The Papal throne room, located in the center of the San Pietro Cathedral.

At first the AX suspected that the bell contained the Silent Noise system, given the fact that it was the bells of the Sagrada Familia that triggered the destruction of Barcelona. After nothing happened when d'Este rang the bell, Sforza was placed under house arrest and the AX was threatened with disbandment. The AX's suspicions were justified, however, when they discovered that the Silent Noise weapon was the obelisk rather than the bell. D'Este had betrayed his allegiance to the Church and the Vatican by conspiring with the Rosencreutz Orden. He intended to destroy Rome, and by proxy the Vatican in order to create a "new" Vatican with himself as Pope.[5]

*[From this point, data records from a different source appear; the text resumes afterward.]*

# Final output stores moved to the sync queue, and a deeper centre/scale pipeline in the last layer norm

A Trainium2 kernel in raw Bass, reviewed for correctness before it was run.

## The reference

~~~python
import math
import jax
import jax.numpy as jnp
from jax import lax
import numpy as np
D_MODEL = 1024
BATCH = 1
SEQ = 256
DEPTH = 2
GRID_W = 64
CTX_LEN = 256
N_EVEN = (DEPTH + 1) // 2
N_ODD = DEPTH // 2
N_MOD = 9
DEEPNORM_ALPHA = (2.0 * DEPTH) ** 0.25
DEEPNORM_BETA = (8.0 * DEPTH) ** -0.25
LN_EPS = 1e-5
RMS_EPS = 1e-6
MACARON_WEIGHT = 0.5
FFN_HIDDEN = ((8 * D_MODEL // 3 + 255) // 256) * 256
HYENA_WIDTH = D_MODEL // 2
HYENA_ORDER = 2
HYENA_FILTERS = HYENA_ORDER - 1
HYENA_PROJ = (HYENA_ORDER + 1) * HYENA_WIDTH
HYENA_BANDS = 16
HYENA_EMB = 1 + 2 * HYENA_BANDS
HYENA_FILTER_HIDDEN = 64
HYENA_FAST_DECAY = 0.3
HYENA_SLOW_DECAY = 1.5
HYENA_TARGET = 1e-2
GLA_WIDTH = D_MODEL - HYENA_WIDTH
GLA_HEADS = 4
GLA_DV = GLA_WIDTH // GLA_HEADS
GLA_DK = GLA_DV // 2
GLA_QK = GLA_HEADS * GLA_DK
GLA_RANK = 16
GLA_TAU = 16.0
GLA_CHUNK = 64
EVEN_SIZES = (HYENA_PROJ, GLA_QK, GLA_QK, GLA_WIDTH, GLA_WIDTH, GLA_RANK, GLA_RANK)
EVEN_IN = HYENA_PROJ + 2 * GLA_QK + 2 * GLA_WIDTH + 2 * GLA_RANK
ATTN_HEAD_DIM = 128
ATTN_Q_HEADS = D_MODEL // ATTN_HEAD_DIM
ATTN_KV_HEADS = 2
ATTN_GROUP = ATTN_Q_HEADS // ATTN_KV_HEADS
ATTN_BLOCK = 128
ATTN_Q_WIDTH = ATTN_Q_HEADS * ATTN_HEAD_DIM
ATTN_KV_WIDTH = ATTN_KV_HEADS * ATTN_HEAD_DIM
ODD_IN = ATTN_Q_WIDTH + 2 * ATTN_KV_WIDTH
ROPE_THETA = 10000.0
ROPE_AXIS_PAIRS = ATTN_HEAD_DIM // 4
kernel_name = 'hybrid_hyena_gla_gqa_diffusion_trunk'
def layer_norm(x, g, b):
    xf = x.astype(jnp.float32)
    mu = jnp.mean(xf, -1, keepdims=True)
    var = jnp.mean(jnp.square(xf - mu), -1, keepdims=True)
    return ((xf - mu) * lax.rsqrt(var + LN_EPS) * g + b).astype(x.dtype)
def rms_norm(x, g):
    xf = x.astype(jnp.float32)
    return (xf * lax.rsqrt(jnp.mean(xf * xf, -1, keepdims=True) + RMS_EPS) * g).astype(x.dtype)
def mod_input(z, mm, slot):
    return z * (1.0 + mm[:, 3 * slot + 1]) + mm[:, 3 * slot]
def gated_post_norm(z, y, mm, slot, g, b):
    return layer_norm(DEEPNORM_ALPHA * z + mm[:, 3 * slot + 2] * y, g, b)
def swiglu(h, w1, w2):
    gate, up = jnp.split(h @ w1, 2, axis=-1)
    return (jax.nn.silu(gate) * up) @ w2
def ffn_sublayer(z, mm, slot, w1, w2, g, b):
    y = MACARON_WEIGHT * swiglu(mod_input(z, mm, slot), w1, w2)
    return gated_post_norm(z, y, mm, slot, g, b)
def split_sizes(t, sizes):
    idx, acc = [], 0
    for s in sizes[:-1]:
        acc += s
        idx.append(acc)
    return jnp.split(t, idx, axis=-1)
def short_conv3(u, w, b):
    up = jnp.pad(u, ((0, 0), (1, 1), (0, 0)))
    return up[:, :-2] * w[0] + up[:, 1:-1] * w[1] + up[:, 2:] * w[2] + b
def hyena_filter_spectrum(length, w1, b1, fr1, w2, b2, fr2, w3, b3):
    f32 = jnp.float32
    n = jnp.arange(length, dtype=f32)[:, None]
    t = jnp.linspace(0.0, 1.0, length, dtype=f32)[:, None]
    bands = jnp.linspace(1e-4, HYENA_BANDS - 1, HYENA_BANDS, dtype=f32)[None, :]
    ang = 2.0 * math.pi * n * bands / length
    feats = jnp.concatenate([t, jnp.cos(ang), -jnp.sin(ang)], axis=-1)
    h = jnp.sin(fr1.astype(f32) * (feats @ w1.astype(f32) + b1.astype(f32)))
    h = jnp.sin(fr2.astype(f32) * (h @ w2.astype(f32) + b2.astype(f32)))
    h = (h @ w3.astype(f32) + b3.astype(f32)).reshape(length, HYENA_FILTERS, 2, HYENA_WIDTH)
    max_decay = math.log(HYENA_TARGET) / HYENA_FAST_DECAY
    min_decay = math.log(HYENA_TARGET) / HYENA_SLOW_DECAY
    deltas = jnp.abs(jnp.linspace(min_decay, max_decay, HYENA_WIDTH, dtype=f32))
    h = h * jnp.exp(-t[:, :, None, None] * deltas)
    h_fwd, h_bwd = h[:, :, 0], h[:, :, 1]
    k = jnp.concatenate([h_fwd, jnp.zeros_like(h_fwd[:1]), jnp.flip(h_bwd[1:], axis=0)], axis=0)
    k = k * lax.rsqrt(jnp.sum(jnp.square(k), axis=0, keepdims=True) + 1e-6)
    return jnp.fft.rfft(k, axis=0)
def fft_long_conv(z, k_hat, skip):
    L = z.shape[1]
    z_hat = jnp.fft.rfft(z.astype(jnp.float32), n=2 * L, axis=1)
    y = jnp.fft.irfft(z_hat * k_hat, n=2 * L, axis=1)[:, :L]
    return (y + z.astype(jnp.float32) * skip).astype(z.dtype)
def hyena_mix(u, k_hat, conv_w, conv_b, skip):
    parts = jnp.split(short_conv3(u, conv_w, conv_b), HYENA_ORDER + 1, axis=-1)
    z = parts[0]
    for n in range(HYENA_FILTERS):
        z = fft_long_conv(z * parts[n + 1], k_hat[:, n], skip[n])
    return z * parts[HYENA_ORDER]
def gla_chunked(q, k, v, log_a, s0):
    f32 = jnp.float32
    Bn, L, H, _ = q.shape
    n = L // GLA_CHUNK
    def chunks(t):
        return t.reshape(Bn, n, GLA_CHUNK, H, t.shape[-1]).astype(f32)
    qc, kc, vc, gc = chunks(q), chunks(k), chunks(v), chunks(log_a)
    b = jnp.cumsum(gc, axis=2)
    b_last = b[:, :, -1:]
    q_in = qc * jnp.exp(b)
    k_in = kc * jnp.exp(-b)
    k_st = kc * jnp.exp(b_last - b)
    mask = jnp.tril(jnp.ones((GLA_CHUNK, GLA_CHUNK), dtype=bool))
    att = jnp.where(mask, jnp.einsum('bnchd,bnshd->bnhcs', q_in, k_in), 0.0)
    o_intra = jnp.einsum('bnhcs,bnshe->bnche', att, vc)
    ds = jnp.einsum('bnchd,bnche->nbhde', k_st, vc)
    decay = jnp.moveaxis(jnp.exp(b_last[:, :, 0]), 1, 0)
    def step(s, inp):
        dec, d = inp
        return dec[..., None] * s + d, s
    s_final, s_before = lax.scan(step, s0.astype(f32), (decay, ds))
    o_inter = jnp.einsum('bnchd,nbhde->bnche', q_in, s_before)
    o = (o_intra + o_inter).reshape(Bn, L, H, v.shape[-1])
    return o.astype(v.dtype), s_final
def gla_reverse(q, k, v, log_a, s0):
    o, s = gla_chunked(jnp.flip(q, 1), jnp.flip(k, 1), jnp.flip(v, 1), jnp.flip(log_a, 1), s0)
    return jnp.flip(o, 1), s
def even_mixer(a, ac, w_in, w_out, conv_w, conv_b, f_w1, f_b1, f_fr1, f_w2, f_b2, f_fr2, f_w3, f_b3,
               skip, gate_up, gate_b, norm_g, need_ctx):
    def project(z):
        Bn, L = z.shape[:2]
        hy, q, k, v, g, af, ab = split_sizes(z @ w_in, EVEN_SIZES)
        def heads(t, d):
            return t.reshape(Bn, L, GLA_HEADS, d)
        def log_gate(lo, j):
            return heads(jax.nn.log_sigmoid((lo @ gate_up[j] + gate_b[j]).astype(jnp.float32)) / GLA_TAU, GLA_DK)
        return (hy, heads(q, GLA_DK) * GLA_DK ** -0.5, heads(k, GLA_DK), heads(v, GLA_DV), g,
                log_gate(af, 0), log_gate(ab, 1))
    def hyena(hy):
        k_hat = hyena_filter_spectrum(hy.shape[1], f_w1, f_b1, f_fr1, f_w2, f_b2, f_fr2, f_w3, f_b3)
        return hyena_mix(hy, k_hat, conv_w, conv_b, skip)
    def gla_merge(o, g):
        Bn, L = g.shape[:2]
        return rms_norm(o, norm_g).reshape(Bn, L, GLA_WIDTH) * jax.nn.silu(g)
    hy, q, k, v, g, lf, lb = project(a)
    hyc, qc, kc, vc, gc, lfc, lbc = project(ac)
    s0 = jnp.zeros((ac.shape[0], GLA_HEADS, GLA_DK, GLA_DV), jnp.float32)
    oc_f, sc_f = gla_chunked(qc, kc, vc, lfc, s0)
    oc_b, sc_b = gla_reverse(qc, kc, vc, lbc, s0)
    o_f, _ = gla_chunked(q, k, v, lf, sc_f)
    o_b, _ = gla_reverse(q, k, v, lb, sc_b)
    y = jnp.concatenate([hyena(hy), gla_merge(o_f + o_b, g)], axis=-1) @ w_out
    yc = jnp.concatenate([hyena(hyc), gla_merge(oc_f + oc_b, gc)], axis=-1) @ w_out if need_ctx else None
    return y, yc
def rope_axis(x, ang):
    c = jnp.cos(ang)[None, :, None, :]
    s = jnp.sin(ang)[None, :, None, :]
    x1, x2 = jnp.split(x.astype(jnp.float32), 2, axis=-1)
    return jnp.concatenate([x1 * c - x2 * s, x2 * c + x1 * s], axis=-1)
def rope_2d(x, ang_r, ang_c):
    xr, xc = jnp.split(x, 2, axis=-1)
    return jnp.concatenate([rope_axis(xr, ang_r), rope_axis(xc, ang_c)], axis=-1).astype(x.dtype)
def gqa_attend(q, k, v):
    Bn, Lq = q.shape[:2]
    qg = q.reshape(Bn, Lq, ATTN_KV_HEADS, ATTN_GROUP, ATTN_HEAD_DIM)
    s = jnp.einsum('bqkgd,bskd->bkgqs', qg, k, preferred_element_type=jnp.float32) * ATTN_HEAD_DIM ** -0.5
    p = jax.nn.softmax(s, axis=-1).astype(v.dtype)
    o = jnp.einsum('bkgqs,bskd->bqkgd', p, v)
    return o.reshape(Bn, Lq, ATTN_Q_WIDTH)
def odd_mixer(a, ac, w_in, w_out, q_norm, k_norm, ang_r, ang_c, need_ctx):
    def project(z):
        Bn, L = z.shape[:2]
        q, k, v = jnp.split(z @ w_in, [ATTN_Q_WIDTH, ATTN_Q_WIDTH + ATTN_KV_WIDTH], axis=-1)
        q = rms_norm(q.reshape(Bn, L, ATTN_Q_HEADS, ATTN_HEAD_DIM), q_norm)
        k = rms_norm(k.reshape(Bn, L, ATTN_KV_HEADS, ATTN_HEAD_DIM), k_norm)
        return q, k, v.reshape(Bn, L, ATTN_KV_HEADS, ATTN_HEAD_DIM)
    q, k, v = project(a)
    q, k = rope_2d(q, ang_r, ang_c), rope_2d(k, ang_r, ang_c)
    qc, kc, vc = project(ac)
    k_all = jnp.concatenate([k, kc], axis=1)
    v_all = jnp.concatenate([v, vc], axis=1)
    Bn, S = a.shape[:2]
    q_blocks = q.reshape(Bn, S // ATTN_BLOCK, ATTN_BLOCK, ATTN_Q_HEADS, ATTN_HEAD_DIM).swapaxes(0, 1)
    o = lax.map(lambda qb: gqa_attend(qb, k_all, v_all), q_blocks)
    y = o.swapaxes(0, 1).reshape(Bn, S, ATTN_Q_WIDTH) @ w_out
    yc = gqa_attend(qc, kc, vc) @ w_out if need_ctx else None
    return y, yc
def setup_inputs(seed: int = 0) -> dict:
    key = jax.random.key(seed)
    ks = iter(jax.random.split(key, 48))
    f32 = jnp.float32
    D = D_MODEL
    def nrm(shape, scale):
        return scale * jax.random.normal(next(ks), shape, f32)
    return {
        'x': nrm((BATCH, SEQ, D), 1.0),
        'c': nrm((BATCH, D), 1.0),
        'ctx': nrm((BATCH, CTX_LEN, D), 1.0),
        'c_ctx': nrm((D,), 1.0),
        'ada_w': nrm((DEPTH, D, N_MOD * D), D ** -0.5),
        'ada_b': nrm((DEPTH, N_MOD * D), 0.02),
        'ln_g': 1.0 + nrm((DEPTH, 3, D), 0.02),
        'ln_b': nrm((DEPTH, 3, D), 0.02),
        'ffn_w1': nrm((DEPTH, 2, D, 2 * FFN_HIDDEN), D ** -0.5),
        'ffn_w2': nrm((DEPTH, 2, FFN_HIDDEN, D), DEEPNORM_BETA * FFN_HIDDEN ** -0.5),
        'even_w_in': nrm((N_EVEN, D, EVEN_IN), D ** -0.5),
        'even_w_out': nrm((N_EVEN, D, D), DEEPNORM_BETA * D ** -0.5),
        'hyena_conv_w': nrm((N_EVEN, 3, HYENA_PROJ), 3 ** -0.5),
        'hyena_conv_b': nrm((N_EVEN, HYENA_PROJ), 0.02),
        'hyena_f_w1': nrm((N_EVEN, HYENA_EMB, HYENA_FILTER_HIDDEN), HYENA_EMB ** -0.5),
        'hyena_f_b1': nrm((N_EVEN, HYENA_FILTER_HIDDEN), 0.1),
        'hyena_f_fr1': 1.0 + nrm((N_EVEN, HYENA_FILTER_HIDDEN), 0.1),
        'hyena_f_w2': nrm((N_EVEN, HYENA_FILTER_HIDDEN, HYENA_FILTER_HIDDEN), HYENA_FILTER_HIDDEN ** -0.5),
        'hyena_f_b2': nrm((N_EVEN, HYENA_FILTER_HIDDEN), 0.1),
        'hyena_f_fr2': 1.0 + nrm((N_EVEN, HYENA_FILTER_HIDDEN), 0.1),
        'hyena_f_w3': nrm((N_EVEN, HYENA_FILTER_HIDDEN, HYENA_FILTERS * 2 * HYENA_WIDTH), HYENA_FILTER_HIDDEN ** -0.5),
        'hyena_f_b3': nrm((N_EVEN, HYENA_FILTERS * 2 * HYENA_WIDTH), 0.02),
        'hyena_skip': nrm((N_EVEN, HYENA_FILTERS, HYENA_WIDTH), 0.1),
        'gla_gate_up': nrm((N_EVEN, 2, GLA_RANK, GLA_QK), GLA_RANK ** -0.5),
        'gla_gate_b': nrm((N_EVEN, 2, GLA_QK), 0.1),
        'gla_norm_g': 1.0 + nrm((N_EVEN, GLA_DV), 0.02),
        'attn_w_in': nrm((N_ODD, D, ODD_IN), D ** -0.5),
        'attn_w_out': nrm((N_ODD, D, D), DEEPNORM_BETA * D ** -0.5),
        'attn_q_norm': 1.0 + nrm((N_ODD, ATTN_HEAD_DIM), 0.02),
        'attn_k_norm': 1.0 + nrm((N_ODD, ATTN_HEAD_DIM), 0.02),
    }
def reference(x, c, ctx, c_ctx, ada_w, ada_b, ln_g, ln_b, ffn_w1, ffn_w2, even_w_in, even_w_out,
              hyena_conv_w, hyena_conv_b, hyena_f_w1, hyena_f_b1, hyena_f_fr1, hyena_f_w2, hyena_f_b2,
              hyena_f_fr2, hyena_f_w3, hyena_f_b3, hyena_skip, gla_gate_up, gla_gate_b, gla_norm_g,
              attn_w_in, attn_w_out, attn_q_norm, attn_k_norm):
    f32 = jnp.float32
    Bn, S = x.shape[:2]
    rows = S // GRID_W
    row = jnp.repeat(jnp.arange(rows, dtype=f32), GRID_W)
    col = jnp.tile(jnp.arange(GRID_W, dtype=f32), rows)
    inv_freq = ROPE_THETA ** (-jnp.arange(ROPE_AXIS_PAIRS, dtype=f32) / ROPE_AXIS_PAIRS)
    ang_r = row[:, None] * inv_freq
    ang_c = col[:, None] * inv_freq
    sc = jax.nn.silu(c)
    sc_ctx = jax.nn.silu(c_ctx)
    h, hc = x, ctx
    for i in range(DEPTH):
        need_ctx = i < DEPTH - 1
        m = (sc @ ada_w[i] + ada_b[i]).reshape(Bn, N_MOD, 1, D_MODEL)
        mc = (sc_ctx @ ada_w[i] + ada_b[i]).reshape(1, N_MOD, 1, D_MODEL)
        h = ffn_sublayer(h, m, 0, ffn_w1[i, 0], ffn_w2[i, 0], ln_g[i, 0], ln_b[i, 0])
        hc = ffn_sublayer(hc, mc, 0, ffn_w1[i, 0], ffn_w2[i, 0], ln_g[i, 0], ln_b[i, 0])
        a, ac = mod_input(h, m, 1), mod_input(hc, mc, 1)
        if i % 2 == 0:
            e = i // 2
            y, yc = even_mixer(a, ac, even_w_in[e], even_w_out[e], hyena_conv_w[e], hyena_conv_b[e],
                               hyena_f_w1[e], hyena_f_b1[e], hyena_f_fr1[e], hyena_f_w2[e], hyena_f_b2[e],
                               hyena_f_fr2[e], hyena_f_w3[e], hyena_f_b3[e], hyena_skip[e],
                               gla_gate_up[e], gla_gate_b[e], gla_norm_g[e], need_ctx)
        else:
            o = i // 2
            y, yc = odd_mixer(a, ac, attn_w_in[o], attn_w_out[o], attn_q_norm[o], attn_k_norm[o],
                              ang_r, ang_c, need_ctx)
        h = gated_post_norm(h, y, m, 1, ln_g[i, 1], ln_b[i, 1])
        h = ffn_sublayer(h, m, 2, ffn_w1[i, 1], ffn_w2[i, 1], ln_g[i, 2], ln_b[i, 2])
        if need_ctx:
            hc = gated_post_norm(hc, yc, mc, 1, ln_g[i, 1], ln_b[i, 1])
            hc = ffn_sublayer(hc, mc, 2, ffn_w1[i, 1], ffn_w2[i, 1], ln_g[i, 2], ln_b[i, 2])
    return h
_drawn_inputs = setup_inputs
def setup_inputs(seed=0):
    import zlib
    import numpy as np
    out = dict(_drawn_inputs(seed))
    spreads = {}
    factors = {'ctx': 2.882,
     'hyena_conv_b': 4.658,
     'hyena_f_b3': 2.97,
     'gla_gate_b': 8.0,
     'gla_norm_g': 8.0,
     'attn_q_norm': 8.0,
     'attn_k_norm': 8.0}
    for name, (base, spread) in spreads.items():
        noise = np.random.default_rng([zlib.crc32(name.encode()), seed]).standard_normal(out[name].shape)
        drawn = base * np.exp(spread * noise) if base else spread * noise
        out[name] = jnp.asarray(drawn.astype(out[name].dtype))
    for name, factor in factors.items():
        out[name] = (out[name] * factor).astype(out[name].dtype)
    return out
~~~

On the eve of the execution of Operation Silent Noise, Sforza was taken to the Vatican Necropolis where the Rosencreutz operative Isaak Fernand von Kämpfer attempted to seduce Sforza to his order's side. Sforza refused to betray the Vatican, however. At the same time, Nightroad arrived in the underground church where he fought to defend Sforza against Kämpfer. Meanwhile, the AX agent Leon Garcia de Asturias entered the San Pietro Plaza and ultimately disabled the Silent Noise weapon. With the prevention of Operation Silent Noise, the Rosencreutz plot to destroy Rome ended in failure.[5]